_EXERCISE:_ Print nothing except the lines of the listing below from the line with "1. The diff, hunk by hunk." to the line with "- Sync queue: ids", each exactly as written, both ends included.

****

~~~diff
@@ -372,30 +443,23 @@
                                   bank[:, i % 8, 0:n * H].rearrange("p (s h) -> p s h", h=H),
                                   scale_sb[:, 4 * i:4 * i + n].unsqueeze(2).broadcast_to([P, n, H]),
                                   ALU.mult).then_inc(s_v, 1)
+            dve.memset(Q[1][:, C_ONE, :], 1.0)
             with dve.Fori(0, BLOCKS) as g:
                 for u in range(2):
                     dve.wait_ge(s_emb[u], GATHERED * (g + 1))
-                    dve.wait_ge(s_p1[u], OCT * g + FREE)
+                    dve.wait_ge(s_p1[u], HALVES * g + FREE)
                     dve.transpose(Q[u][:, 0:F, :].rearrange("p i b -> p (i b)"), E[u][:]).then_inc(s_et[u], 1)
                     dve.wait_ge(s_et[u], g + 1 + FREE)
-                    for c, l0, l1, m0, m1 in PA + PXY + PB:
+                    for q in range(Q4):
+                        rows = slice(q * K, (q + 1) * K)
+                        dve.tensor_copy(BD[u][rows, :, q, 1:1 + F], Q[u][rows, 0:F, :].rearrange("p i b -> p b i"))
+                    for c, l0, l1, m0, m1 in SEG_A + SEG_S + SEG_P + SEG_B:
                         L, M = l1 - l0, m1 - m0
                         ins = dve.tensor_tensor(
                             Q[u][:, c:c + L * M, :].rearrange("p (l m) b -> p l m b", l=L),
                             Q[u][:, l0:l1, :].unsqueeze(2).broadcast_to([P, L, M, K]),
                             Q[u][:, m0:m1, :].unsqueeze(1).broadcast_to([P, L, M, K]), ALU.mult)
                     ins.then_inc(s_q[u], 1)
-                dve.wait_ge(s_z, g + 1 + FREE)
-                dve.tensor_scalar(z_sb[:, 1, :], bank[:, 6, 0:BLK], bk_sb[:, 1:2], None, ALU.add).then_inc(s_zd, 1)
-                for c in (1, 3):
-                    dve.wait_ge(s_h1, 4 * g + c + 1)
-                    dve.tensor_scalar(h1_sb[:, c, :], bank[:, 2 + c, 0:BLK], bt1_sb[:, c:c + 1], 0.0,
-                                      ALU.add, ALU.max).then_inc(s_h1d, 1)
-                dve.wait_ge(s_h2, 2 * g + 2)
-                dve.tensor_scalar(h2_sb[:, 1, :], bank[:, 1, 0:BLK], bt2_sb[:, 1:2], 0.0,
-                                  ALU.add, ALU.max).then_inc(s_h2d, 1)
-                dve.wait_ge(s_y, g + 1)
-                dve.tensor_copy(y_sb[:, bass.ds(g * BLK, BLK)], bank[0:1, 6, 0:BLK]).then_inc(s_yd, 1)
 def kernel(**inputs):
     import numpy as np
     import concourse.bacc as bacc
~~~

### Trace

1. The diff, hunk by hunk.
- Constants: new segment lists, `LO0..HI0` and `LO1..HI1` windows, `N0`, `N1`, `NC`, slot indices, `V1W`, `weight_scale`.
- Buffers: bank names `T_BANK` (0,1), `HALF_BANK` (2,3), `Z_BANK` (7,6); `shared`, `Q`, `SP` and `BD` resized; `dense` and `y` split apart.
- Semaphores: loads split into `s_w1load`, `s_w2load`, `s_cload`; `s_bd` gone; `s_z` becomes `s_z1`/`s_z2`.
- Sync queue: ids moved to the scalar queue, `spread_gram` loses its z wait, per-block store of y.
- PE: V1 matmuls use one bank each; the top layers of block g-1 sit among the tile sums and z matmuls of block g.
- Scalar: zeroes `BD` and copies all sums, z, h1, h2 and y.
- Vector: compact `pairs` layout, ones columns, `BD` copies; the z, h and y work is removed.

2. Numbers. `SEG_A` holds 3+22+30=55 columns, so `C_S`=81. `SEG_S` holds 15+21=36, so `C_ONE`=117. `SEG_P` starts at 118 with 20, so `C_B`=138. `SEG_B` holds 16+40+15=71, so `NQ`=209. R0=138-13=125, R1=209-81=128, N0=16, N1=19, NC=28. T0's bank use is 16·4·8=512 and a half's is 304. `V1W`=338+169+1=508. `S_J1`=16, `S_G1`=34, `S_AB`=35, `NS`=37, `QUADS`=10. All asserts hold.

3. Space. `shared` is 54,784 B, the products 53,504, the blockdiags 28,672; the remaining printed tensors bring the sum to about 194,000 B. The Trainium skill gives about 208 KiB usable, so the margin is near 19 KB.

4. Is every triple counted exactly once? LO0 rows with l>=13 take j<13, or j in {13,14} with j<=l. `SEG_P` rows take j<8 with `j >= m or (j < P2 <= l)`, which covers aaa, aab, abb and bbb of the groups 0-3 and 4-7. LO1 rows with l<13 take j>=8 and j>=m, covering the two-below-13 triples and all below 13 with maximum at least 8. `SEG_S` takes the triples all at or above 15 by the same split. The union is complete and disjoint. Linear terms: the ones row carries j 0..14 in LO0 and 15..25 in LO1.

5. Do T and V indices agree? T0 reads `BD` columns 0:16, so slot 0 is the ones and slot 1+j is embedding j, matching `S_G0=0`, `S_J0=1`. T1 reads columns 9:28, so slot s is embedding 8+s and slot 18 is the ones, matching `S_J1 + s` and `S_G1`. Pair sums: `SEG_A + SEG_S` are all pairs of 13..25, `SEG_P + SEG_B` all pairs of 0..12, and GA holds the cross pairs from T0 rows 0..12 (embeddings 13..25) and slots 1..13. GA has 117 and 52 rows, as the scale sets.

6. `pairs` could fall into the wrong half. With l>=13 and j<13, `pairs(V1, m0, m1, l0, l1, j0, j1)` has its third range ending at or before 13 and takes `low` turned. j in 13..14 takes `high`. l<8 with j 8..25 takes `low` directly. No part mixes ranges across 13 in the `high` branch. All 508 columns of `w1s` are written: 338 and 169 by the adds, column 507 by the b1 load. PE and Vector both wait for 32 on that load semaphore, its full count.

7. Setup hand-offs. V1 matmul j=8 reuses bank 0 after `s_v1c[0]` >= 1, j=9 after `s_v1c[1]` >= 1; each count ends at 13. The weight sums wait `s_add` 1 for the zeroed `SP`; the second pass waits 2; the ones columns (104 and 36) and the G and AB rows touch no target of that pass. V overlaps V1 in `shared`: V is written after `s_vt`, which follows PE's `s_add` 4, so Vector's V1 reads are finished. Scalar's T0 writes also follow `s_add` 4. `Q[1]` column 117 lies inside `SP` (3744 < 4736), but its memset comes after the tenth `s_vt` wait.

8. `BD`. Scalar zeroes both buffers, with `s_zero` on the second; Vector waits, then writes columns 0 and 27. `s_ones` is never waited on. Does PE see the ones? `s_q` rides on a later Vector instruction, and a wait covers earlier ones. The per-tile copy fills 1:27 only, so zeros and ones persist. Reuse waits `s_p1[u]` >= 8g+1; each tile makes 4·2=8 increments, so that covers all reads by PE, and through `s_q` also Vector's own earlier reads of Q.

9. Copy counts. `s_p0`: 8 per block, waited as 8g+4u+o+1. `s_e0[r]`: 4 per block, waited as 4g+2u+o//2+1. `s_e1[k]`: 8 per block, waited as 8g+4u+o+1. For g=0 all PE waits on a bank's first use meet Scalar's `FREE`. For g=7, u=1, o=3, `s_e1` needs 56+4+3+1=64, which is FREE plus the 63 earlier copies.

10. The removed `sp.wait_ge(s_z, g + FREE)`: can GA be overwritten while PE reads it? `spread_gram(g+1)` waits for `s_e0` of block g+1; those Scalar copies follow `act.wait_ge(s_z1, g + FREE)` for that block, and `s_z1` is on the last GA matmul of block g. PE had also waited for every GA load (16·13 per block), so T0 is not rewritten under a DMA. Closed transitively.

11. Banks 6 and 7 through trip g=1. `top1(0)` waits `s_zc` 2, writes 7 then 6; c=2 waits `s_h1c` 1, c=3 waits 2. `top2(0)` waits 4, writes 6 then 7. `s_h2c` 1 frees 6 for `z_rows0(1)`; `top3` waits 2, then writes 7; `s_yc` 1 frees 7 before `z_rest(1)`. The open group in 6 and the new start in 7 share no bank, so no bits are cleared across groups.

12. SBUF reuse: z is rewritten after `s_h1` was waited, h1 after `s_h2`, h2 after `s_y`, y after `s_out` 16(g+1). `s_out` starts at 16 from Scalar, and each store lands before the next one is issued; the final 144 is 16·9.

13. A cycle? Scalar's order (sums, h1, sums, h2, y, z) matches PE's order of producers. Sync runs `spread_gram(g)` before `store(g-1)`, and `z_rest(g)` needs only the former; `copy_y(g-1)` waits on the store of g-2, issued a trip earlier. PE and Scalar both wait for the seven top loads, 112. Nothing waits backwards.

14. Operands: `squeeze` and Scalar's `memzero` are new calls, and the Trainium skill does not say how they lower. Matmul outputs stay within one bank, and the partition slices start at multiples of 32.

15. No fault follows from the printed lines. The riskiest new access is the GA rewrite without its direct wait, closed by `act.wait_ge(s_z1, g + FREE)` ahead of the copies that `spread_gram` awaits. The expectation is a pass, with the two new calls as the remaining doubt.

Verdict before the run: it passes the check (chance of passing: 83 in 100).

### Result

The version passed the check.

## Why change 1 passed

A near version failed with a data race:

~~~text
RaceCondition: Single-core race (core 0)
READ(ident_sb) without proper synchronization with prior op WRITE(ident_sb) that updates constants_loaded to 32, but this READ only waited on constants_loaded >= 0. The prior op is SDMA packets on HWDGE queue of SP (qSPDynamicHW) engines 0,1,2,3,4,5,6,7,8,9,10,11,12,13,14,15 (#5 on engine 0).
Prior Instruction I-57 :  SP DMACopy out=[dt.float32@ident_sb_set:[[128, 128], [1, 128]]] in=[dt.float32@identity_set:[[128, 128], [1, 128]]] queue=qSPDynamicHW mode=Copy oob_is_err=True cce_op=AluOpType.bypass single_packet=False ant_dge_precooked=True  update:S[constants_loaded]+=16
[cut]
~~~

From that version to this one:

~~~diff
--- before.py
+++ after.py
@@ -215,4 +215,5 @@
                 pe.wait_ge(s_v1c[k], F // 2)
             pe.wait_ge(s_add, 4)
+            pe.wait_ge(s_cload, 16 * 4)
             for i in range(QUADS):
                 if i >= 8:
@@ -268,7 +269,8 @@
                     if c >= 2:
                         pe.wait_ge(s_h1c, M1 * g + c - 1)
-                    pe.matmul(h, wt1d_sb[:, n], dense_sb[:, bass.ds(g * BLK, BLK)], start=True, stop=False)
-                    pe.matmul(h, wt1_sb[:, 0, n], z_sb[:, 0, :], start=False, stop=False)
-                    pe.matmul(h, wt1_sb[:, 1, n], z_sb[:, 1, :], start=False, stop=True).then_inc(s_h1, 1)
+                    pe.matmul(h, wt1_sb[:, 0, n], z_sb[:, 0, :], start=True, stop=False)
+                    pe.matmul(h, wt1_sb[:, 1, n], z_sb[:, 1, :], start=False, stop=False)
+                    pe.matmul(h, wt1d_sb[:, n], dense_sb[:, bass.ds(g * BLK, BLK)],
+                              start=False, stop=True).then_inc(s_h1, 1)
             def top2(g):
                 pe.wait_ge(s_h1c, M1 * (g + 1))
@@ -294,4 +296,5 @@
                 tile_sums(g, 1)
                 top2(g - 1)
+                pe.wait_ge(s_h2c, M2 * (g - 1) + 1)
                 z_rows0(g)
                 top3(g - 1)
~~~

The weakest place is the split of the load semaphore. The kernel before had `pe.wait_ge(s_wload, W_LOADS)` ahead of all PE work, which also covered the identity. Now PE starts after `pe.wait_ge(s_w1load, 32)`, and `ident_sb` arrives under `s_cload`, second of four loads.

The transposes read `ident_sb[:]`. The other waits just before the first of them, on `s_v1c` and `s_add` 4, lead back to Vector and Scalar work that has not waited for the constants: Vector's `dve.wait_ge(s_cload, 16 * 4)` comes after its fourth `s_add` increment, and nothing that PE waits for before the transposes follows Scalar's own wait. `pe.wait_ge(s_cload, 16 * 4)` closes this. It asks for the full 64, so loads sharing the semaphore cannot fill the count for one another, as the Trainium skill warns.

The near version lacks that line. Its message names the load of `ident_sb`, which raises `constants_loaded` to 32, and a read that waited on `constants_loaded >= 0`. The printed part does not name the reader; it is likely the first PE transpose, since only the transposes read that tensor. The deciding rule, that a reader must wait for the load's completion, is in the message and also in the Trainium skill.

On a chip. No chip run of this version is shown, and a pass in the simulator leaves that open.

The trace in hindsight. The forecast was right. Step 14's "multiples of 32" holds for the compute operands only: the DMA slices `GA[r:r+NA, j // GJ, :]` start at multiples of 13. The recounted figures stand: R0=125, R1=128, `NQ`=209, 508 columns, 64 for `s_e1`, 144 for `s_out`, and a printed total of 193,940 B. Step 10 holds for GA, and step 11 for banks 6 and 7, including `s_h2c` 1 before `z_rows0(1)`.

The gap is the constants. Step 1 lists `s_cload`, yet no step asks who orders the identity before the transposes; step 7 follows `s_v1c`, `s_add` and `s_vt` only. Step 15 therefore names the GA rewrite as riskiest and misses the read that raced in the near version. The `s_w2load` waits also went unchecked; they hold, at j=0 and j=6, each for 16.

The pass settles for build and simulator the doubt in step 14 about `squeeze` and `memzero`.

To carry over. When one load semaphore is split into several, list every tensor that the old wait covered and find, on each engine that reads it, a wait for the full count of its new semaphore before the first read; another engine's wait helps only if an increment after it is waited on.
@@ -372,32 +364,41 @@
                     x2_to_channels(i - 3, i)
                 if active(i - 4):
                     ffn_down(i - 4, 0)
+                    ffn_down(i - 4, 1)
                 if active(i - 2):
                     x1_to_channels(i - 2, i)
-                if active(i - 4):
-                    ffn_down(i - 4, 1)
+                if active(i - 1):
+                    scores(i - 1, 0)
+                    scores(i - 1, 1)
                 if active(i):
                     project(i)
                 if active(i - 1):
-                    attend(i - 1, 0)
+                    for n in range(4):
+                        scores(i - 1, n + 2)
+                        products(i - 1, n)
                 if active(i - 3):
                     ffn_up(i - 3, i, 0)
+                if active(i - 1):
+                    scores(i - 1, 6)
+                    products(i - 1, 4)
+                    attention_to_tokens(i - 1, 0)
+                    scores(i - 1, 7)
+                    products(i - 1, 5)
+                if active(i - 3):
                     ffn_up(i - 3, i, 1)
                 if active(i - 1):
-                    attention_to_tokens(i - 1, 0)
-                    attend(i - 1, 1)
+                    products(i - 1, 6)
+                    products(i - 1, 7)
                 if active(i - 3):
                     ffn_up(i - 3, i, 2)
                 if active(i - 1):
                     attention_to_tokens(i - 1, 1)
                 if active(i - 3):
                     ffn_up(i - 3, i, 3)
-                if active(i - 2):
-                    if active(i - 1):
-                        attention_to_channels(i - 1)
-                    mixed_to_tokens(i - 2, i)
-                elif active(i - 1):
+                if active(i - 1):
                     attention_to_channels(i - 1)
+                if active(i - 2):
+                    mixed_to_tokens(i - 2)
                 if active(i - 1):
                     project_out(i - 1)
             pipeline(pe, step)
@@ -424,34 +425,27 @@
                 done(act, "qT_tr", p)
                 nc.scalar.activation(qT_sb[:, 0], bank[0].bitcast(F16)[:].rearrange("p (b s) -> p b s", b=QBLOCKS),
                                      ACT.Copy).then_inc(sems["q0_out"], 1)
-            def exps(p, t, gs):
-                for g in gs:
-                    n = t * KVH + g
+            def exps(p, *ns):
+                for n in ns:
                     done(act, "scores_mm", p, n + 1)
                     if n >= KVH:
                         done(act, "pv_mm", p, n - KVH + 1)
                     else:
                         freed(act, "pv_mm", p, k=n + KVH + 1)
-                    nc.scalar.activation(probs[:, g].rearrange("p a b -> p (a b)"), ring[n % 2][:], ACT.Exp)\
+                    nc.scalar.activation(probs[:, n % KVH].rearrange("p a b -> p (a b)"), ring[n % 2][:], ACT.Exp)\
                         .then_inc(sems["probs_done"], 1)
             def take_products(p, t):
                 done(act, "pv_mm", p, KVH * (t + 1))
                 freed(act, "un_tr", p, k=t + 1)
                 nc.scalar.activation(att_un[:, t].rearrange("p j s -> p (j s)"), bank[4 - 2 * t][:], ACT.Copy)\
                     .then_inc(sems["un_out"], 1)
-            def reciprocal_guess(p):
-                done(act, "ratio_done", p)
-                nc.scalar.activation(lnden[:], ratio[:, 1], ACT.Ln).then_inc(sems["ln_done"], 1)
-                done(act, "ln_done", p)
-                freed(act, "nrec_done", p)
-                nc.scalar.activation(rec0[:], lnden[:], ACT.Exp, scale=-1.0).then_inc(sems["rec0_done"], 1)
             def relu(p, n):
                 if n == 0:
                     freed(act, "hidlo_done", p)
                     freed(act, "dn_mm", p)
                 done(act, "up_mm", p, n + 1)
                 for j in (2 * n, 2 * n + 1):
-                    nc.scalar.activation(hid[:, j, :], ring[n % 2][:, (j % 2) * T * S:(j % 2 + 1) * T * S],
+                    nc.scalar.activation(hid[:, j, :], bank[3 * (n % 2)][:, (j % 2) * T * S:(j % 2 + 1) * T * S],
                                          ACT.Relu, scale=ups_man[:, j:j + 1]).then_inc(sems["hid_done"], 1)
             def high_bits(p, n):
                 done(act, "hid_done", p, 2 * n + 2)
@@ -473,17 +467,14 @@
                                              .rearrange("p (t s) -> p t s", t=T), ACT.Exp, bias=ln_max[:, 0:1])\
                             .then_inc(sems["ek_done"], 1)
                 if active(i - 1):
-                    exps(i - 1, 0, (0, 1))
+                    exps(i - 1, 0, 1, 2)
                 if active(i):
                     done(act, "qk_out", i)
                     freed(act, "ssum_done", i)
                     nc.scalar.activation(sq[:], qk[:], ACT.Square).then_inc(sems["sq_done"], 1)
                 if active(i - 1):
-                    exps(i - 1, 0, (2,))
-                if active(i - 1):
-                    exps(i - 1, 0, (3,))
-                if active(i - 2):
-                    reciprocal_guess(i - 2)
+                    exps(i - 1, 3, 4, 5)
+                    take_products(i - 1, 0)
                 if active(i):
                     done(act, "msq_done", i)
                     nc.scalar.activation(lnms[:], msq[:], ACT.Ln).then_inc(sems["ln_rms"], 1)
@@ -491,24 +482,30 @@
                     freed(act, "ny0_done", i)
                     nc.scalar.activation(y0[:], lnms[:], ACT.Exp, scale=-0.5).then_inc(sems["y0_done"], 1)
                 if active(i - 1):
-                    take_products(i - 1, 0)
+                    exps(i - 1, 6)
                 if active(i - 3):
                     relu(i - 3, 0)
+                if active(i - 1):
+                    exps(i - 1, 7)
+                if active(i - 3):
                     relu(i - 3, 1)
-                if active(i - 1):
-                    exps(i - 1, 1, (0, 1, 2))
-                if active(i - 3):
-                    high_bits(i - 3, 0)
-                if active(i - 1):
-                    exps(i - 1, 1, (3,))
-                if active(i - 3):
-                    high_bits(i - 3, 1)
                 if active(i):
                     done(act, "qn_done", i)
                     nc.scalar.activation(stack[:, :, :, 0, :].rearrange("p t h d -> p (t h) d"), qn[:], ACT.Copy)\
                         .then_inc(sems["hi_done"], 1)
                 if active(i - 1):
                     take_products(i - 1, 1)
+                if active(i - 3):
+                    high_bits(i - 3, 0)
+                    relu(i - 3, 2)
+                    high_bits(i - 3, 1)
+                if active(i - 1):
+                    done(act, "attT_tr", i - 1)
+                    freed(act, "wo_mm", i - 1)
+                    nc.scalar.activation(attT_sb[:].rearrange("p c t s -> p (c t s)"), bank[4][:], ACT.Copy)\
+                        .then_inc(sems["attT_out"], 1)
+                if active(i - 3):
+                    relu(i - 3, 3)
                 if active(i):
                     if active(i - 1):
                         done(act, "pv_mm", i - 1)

****

_YOUR RESPONSE:_
1. The diff, hunk by hunk.
- Constants: new segment lists, `LO0..HI0` and `LO1..HI1` windows, `N0`, `N1`, `NC`, slot indices, `V1W`, `weight_scale`.
- Buffers: bank names `T_BANK` (0,1), `HALF_BANK` (2,3), `Z_BANK` (7,6); `shared`, `Q`, `SP` and `BD` resized; `dense` and `y` split apart.
- Semaphores: loads split into `s_w1load`, `s_w2load`, `s_cload`; `s_bd` gone; `s_z` becomes `s_z1`/`s_z2`.
- Sync queue: ids moved to the scalar queue, `spread_gram` loses its z wait, per-block store of y.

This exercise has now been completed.